1) The load seen seems to be on par with the highest loaded instances we have in us SaaS production. The TAS sizing was not appropriate for the load.
Detail: The issues we have seen in the customer environment were due to TAS utilization of over 120%. The vertex and edge caches were at full capacity which caused the increase in the response times. We upsized the TAS instance to provide enough headroom to consume the spikes. We found out that the load of the system increased by 100% on 8th of the Apr. We see big vertices of size 200KiB to 300KiB.
2) Applied configuration changes to apmservices-gateway to prevent intermittent restarts.
1) Identity what changed on the 8th Mar and caused the spike in the load and increase in the count/size of the vertices
2) Ensure we are not overwhelming tas from backed services once it is under load and ART goes up.

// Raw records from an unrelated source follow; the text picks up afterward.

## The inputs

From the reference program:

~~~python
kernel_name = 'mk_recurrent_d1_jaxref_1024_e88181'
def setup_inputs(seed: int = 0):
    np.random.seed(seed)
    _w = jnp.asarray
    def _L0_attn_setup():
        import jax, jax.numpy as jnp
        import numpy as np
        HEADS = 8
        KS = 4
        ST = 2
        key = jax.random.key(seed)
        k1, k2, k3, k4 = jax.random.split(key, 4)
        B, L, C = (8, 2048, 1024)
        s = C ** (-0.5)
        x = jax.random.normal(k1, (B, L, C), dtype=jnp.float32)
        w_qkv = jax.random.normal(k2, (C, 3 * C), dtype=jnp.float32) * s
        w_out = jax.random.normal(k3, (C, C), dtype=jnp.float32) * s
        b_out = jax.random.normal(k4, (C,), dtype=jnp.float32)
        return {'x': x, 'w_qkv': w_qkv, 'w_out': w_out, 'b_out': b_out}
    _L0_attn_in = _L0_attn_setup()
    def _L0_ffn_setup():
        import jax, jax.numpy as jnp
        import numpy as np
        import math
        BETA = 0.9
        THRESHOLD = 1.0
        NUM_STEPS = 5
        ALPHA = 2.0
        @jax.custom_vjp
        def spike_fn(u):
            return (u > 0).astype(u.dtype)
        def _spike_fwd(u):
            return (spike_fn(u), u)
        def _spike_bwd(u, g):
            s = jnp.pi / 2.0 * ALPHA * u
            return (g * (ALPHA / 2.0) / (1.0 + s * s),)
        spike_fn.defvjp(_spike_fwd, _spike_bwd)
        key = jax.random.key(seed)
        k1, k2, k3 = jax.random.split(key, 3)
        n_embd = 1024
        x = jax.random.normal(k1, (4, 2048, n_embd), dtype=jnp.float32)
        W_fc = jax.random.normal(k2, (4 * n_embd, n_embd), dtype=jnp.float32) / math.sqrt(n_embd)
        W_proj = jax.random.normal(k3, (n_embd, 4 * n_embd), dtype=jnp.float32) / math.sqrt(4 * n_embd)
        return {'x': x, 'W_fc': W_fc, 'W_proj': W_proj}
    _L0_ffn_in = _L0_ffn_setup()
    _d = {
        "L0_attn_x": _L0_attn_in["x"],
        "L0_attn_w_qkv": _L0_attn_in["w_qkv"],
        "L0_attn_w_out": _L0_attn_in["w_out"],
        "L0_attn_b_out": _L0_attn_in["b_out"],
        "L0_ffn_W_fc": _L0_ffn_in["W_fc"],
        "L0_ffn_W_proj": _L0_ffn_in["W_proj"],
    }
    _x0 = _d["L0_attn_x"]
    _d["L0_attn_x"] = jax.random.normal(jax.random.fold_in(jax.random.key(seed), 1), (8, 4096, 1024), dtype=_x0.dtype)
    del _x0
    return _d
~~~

3/ Explore if queries/stores executed have some low-hanging fruit potential for optimization. (Implementing features discussed during our discussions in ITC will take more time, testing, ...) .

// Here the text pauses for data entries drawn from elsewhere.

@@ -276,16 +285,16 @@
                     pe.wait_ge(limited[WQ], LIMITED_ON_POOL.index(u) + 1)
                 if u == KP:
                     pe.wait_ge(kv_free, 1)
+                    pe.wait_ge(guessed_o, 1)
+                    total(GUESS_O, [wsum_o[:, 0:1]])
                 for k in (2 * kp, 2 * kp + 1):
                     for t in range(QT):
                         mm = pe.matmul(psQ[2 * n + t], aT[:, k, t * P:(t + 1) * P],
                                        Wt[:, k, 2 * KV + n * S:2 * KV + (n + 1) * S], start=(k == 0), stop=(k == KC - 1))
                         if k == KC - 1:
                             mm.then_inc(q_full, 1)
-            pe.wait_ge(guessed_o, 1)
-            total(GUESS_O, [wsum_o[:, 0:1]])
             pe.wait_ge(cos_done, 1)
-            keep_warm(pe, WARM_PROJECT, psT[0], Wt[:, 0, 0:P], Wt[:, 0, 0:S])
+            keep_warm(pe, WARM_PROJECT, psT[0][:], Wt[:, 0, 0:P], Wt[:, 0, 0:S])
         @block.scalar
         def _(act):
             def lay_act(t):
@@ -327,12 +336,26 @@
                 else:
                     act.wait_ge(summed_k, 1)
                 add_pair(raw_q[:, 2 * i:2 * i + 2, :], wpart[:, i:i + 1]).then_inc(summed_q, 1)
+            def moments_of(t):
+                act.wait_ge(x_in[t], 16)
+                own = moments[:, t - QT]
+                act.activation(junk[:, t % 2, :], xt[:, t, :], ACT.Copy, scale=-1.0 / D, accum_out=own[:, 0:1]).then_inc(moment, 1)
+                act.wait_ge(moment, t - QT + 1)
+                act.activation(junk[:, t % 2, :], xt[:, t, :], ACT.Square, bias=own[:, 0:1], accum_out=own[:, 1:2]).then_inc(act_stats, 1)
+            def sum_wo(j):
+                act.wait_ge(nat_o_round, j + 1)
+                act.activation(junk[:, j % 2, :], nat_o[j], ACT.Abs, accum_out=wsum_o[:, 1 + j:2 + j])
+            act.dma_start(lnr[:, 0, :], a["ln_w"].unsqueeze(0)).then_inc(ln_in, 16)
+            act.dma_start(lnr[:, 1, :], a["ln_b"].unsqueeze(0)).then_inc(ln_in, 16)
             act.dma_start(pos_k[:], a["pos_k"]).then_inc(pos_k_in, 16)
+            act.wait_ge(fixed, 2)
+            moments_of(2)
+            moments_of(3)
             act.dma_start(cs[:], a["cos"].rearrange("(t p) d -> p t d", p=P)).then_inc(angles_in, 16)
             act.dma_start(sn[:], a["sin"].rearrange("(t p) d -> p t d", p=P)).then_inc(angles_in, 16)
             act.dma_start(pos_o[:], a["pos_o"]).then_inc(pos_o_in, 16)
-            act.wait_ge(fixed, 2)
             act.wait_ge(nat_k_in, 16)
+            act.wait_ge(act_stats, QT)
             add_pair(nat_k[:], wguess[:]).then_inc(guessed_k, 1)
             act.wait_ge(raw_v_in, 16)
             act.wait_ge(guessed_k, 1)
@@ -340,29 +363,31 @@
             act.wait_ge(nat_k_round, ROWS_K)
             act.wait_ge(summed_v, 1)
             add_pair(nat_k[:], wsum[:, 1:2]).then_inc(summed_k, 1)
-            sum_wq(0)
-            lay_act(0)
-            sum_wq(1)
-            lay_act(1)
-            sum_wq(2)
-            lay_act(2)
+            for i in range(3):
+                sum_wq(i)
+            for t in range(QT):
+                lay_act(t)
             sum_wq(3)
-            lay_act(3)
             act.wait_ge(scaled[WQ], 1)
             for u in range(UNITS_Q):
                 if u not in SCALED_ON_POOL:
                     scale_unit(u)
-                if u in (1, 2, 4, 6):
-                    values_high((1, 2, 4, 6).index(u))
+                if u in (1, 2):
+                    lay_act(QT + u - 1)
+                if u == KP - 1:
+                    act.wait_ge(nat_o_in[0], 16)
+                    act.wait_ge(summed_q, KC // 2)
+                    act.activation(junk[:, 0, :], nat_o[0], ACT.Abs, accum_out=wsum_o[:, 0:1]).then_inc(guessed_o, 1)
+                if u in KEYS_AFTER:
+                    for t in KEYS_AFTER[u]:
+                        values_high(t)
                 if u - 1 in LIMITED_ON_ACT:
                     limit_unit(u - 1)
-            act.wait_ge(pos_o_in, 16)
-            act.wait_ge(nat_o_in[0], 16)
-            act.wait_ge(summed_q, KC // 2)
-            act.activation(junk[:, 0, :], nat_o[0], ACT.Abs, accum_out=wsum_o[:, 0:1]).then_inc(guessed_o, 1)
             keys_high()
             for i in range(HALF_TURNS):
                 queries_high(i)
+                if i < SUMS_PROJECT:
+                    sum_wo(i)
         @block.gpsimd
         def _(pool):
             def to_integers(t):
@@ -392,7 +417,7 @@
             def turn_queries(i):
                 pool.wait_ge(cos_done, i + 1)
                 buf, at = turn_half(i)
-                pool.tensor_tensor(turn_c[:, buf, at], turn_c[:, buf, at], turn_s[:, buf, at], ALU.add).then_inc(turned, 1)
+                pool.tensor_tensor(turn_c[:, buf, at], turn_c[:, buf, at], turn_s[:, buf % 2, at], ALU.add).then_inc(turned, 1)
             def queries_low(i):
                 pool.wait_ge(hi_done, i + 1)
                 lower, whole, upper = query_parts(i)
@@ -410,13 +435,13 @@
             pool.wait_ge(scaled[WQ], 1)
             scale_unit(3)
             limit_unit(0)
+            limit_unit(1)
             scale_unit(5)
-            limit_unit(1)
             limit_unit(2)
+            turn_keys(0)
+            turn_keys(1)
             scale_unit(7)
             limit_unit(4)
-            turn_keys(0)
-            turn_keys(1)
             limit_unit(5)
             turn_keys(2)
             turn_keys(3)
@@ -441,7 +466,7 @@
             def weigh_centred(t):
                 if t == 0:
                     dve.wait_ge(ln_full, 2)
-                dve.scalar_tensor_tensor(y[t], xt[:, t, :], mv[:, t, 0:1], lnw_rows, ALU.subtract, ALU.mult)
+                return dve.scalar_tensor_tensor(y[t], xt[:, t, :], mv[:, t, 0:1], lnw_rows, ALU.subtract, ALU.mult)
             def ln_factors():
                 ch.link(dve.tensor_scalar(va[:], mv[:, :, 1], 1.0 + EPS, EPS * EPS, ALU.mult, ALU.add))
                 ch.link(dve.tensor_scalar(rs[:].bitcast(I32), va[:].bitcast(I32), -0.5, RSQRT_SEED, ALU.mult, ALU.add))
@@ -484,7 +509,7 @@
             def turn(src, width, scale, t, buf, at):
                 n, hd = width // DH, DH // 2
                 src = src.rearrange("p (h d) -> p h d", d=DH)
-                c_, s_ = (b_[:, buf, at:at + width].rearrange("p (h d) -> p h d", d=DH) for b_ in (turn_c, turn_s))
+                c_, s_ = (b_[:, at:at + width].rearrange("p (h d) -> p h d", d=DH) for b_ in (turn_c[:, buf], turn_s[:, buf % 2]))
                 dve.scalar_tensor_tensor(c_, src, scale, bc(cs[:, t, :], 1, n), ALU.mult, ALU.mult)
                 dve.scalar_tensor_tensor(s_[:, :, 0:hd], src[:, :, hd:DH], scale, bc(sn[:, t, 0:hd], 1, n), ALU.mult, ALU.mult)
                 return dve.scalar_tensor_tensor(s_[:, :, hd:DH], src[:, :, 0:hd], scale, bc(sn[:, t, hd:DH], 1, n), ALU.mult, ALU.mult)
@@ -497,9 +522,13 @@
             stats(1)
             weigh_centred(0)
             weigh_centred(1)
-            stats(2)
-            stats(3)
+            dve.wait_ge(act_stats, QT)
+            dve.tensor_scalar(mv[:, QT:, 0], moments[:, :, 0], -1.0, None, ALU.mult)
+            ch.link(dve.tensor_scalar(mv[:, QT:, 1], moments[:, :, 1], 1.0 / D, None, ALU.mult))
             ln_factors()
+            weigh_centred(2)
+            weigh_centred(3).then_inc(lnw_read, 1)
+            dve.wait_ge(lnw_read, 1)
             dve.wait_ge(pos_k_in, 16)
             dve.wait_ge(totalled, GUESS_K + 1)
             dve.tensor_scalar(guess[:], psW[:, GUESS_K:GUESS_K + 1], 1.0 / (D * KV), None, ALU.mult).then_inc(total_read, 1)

technical note regarding timeouts;
Our services (even if in a different namespace) should not go through ingress but talk to apmservices-gateway k8s service. Unless something is adjusted by the installer our default nginx read/send timeouts should be 600 sec.

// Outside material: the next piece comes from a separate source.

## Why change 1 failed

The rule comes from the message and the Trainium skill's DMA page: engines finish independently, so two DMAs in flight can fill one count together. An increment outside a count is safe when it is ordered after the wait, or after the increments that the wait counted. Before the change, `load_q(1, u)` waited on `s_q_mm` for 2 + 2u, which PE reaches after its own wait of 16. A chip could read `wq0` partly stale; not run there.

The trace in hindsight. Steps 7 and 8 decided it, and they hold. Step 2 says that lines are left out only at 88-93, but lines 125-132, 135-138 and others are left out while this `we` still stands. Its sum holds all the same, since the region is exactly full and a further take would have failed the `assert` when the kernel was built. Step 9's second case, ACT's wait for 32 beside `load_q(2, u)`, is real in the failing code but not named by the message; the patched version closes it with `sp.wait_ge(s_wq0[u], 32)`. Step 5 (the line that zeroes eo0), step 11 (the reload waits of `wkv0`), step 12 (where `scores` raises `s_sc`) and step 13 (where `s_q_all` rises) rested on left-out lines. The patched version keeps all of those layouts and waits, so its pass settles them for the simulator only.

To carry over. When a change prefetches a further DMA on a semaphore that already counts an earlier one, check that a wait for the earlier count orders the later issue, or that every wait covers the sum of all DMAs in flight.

For internal service REST calls to apmservices-gateway 30 seconds timeout might be too aggressive. Historically for REST calls to internal services, the timeouts were 300 seconds with backoff. For the reactive calls, there are in general no timeouts now configured (with the exception to rate limiting on specific endpoints). The general suggestion is to move all data-store API calls to RSocket via data-store common clients package now.